Shifting therapeutic attention in MS to osteopontin, type 1 and type 2 IFN

Abstract

It is widely debated whether MS is mediated solely by Th1, or solely by Th17, whether it might be mediated by both pathways, or perhaps by neither pathway. We must integrate the following four facts: first, MS lesions have a signature of IL-6-, IL-17-, osteopontin- and IFN-driven transcriptional activity. Second, MS is worsened with administration of IFN-gamma, the quintessential type 2 IFN and Th1 cytokine. Third, blockade of TNF-alpha worsened MS in clinical trials. Fourth, inhibiting the main driver of Th17, IL-23, failed to modulate relapsing-remitting MS (RRMS).

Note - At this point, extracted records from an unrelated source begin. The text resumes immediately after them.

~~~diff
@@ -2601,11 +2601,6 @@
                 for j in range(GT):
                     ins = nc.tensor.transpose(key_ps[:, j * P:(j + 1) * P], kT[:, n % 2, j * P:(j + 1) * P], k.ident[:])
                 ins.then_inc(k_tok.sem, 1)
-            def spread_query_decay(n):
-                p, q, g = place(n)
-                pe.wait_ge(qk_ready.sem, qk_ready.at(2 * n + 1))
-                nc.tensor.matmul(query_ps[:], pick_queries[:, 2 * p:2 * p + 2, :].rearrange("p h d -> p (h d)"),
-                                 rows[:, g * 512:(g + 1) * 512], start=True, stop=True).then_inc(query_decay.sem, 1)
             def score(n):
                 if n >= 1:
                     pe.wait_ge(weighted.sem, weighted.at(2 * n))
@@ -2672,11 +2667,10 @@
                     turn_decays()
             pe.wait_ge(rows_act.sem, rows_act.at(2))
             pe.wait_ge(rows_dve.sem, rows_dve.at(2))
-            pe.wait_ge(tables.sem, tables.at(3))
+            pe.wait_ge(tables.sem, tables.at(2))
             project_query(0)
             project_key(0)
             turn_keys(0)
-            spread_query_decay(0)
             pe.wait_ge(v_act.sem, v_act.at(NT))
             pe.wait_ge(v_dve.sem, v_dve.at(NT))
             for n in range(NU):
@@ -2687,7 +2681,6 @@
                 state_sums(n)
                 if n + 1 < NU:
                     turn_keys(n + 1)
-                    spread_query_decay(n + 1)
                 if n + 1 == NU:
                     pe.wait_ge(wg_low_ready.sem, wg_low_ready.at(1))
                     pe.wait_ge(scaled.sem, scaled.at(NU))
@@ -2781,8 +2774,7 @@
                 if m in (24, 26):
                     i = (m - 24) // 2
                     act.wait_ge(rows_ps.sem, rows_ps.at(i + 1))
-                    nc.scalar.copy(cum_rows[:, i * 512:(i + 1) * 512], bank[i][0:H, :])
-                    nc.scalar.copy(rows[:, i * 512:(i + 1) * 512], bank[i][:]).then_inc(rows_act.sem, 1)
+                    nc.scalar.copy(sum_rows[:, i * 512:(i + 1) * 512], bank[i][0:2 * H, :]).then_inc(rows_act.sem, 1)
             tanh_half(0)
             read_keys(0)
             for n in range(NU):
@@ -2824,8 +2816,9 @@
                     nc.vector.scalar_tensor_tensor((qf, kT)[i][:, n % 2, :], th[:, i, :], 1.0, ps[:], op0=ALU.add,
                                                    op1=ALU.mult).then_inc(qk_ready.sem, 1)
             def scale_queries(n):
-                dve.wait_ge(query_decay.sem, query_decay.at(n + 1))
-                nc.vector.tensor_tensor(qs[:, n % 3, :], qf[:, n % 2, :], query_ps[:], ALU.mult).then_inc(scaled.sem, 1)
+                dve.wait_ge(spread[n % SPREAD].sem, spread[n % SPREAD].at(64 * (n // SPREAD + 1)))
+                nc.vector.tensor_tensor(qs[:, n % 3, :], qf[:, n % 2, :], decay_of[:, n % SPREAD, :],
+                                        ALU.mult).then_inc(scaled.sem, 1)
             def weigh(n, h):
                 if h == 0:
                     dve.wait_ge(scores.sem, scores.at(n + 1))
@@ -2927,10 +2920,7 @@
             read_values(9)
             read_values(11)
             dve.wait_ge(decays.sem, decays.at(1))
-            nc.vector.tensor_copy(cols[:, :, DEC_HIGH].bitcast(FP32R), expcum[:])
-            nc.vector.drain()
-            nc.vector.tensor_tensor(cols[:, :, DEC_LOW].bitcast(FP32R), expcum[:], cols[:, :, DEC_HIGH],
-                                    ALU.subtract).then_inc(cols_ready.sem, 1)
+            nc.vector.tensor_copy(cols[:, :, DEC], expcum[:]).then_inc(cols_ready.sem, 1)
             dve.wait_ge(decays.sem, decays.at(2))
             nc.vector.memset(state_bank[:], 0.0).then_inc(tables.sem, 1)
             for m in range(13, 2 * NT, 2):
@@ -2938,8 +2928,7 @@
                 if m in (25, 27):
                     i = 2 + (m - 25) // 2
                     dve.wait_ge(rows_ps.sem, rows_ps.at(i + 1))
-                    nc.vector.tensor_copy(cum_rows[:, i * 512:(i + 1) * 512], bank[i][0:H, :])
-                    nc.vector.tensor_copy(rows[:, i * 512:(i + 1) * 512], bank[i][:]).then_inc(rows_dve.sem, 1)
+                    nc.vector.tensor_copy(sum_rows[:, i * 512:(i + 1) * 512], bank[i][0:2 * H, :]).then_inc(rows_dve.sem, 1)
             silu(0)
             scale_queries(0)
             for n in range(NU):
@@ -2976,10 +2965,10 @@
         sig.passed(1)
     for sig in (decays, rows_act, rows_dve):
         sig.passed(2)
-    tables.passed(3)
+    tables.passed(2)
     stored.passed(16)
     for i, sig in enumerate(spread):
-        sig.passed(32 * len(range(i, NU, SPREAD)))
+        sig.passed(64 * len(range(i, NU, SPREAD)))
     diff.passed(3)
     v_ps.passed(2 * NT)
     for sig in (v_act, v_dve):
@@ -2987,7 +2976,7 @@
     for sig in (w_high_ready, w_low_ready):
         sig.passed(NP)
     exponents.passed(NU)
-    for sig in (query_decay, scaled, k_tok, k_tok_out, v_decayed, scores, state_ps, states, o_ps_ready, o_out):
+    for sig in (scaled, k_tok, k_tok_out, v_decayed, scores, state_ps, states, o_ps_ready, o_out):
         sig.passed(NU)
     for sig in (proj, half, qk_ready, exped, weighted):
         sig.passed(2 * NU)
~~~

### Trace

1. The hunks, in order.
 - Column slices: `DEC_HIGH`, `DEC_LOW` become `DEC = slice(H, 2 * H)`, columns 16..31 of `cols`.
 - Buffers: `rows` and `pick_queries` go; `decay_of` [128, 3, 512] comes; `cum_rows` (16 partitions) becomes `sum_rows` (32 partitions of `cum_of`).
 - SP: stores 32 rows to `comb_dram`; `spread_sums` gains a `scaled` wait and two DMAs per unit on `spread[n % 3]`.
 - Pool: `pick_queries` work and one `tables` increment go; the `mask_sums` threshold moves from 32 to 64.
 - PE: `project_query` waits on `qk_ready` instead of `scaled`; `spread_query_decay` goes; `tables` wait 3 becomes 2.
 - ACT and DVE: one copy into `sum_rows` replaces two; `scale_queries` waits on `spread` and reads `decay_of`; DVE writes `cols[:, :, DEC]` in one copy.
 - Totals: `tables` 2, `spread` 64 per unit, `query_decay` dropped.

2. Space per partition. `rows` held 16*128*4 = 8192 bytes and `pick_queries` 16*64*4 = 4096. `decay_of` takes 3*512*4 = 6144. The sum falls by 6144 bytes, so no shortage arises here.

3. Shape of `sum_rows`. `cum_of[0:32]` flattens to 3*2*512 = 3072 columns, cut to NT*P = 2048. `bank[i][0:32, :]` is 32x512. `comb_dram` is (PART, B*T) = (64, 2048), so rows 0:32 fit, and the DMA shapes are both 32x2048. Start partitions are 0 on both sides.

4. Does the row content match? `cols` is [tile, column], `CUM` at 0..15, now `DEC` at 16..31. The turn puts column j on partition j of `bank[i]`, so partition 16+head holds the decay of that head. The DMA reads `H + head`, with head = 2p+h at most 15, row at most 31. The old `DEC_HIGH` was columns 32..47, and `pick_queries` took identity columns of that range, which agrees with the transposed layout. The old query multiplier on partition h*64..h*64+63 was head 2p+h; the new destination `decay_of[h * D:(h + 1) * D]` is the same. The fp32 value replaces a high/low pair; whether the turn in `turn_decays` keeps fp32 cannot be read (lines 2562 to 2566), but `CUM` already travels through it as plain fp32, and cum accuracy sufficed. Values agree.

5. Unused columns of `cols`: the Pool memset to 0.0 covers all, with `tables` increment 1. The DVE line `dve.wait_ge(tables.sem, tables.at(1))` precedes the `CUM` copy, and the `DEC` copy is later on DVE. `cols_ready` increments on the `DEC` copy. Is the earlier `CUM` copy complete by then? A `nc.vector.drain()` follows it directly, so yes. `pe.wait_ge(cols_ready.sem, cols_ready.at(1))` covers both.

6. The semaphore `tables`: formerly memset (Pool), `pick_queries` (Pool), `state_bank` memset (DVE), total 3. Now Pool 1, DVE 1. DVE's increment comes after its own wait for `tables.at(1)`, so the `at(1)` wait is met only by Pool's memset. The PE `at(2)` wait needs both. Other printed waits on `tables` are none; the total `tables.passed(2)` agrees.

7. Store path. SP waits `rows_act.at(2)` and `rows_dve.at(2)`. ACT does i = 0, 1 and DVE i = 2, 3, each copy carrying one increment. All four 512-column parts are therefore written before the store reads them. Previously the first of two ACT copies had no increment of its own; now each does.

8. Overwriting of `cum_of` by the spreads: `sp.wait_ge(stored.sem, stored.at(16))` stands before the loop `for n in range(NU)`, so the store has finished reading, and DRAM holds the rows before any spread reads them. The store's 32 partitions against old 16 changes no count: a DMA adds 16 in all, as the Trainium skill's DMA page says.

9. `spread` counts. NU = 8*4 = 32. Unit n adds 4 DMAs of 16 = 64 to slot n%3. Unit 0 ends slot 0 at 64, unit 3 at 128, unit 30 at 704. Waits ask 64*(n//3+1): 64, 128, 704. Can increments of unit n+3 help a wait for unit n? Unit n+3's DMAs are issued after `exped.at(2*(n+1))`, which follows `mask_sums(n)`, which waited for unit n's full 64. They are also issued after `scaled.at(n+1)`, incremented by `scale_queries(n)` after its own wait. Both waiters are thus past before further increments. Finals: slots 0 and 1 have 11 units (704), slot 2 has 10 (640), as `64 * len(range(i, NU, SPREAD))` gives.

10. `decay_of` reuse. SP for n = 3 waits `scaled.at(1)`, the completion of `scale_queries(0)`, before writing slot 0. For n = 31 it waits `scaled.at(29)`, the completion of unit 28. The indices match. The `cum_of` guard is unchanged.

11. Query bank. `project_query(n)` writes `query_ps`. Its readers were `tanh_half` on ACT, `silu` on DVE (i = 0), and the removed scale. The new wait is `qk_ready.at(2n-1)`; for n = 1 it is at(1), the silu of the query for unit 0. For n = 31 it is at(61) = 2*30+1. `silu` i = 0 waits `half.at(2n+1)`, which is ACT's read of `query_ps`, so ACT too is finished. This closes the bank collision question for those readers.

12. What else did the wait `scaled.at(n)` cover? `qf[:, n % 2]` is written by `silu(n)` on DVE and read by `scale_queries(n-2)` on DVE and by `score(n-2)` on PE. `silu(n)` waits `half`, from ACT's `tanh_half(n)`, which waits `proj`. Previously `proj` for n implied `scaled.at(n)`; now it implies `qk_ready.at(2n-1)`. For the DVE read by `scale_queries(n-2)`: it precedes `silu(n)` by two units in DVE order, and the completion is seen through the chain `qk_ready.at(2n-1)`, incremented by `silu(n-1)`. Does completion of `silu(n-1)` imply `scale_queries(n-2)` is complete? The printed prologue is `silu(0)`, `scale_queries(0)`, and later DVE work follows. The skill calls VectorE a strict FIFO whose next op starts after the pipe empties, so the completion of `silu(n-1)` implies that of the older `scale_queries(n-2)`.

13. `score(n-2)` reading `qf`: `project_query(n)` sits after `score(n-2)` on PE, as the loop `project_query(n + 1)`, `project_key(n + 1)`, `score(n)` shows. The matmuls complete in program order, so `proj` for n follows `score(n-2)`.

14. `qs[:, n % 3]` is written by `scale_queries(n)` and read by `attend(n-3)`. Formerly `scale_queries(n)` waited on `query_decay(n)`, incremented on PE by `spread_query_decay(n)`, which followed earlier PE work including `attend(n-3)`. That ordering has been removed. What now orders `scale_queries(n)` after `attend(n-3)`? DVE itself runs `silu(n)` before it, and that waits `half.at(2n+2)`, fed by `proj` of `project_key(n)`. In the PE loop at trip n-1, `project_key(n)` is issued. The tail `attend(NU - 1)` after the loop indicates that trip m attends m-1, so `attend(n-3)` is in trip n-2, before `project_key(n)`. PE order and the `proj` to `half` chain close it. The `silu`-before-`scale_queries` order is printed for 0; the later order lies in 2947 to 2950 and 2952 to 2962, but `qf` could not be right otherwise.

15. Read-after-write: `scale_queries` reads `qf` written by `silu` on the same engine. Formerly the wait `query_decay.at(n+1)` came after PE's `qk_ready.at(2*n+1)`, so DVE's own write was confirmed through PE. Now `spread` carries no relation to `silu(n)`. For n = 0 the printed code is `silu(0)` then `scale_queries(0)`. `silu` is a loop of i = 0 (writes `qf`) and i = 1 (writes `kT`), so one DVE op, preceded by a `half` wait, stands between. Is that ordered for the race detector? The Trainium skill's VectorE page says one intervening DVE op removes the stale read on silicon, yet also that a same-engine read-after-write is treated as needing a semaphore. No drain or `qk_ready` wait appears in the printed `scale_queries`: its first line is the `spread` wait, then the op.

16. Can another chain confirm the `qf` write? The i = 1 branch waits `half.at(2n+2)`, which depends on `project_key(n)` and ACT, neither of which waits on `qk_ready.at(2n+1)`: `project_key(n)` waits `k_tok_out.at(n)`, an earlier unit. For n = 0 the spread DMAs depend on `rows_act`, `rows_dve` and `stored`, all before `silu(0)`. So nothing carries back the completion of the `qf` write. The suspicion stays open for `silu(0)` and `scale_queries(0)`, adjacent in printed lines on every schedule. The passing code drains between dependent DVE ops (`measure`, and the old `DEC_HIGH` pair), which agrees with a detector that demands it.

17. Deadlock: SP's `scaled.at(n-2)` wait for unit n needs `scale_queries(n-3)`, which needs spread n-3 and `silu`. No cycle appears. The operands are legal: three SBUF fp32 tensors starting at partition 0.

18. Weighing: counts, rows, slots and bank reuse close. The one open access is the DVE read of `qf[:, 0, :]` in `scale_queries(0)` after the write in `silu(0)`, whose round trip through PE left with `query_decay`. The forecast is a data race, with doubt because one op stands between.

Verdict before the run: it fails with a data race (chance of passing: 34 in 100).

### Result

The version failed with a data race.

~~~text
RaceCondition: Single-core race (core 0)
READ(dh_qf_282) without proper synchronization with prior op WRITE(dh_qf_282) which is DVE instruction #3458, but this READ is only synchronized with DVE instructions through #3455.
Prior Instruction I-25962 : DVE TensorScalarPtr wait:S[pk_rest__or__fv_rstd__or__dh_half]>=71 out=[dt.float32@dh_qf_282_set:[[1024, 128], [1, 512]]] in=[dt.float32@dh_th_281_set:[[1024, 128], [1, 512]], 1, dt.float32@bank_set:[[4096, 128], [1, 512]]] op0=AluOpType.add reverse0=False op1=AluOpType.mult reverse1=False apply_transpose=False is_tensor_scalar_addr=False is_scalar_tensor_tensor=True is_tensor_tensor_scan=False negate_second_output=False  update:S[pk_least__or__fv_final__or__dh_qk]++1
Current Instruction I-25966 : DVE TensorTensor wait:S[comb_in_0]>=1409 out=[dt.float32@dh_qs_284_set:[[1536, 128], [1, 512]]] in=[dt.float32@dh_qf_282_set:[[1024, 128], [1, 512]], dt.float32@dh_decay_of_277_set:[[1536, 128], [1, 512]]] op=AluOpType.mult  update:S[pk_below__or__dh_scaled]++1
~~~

Against this backdrop, standing outside the framework of the Th1 and Th17 pathways are the type 1 IFN, notably IFN-beta, the most widely used approved therapy for RRMS. A paper in this issue of the European Journal of Immunology demonstrates that IFN-beta suppresses production in CD4(+) T cells of both osteopontin and IL-17. In this commentary, the roles of these two molecules, i.e. osteopontin and IL-17, are discussed in relation to the pathogenesis of MS. Osteopontin may be more important than Th1 or Th17 in the pathogenesis of RRMS. Trials targeting this small integrin-binding protein ought to be pursued in RRMS.